Towards goodness through a life marked by virtue, humility, empathy, and putting others first rather than seeking our own advantage.  Where we are kind, full of mercy and passionate about justice.

Away from a selfishness that sees people different than us and foreign to us as violators of “our way of life.” Whipping us up into a fear-based state of alarm despite the Biblical call to welcome the stranger.

Towards a faithfulness in character that arises from a pure and undivided heart. Marked by a consistency between beliefs and actions, and where faith is confirmed through deeds and not just words.

Away from great zeal of a partisanship that competes with a gospel-centric faith and leaves us doubleminded.  From an upside-down world where mulligans are given out because the end justifies the means.

Towards a gentleness in spirit witnessed through a meekness of character, being kind to one another as we forgive one another. Strength under control with a softness in speech and a tenderness in action. 

Away from fits of rage arising from a steady diet of malice and outrage. Where fears are stoked and outrage enhanced and then again and again through an echo chamber-led feedback cycle. 

Towards self-control marked by a self-awareness and empathy towards others. Quick to listen and slow to speak, giving ourselves time to think before we act. 

Away from the impurities formed by innate cognitive biases which causes us to instantly respond without considerate thought. It leads to predictable errors in judgement which are very difficult to overcome. It taints our truthfulness, relationships, and our consistency with gospel verities.

Two Hypotheses:

My primary audience in the last four blogs have been both the Christian and evangelical communities, an estimated 70% and 25% of the American population, respectively. In the last two blogs I focused on the fruits of the spirit, the gospel-centric metrics for our external actions and internal attitudes.  They tell the true story about the faith we affirm and help shape the story of our truth proclamations.
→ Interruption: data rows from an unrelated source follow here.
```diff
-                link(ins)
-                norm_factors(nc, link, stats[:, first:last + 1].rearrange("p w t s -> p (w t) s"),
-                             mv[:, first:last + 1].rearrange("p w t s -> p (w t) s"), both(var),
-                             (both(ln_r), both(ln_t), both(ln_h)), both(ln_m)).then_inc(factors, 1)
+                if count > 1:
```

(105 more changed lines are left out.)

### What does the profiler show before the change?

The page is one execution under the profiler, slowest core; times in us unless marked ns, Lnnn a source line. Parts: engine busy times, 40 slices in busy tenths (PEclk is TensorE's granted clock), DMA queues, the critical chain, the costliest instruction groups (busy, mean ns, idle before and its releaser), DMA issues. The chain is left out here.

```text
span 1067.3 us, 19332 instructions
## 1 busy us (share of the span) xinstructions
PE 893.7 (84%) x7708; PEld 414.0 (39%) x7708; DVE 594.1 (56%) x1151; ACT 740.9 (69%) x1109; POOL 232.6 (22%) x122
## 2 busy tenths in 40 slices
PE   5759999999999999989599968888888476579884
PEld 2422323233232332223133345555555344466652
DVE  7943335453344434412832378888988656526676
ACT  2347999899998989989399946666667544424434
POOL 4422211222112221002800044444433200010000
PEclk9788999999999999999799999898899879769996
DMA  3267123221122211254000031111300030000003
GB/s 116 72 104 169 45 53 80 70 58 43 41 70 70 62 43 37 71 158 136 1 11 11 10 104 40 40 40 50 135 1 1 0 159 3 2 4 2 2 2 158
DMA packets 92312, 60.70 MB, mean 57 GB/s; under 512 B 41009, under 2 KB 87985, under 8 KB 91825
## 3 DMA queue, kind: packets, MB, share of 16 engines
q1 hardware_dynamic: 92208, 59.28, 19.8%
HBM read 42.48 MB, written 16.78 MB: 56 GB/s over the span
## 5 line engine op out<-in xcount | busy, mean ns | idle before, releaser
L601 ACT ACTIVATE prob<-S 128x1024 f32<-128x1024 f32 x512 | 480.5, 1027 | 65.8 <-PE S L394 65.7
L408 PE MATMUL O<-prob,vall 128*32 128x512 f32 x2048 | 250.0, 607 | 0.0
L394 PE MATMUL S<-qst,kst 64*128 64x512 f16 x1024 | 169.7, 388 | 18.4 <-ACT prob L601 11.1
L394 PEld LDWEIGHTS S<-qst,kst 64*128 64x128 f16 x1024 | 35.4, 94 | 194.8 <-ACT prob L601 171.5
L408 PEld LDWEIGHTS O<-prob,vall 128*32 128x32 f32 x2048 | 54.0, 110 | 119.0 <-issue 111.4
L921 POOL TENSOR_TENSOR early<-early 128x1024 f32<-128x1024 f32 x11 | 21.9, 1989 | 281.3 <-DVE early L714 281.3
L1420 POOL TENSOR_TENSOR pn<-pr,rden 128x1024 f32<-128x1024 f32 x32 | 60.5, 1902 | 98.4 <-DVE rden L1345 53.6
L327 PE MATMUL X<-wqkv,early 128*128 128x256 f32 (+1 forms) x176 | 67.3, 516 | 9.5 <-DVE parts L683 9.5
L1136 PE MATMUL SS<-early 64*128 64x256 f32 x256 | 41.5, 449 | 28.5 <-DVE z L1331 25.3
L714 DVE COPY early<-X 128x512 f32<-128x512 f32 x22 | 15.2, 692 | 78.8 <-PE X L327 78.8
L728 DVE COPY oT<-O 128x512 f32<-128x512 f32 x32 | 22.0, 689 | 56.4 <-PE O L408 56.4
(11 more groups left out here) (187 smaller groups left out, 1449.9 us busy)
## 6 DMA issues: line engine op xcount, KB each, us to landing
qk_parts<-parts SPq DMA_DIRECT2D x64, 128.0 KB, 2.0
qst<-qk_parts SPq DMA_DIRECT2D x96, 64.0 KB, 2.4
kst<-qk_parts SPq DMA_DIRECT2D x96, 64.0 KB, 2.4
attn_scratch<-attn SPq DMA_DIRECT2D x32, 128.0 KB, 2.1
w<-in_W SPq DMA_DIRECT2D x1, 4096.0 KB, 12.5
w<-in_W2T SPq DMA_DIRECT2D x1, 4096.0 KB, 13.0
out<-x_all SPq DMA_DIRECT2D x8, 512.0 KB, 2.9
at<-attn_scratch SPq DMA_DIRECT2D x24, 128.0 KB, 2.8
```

H1: The division in America could swiftly change if the Christian church heeded the calling of 1 Peter 2:21 “To this you were called, because Christ suffered for you, leaving you an example, that you should follow in his steps.” NT Wright put it this way: “Jesus came to earth to bring something new, through the launch of a kingdom that was not of this world. As citizens of that kingdom, we are to be instruments of God’s new creation, planting signposts in hostile soil that show a different way to be human.”  The early church changed their world through being faithfully present to follow in the footsteps of Jesus.  We could too.

H2: The truth crises in America would swiftly change if the Christian church, the ekklesia, would:

  1. Heed the scriptural admonition to “establish road markers…make yourself guideposts” by refusing to: blindly trust our fallible intuitions, blindly trust our tribes and media outlets, blindly embrace “new” unwarranted ideas, and blindly holding tight to our opinions.
  2. Seek knowledge and wisdom like a “scout,” like a hunt for hidden treasure encapsulated by virtue, humility and an openness to diverse counsel.
  3. Taking to heart the calling of Philippians 4:8 “Finally, brethren, whatsoever things are true, whatsoever things are honest, whatsoever things are just, whatsoever things are pure, whatsoever things are lovely, whatsoever things are of good report; if there be any virtue, and if there be any praise, think on these things.”

There’s never been a time where the scriptural injunction to “Be on your guard and stay awake” is more needed for the discernment of truth and the avoidance of deception.  In fact, none of this truly works without first establishing boundaries as it’s nearly impossible to follow the rest when entwined in a partisan or populist worldview born of our culture wars.  So, let’s be on guard, honor wisdom’s diverse foundations, and then commit to the core of the gospel: dying to self, putting others before us, being attune to the Spirit, and with a singular focus on Jesus.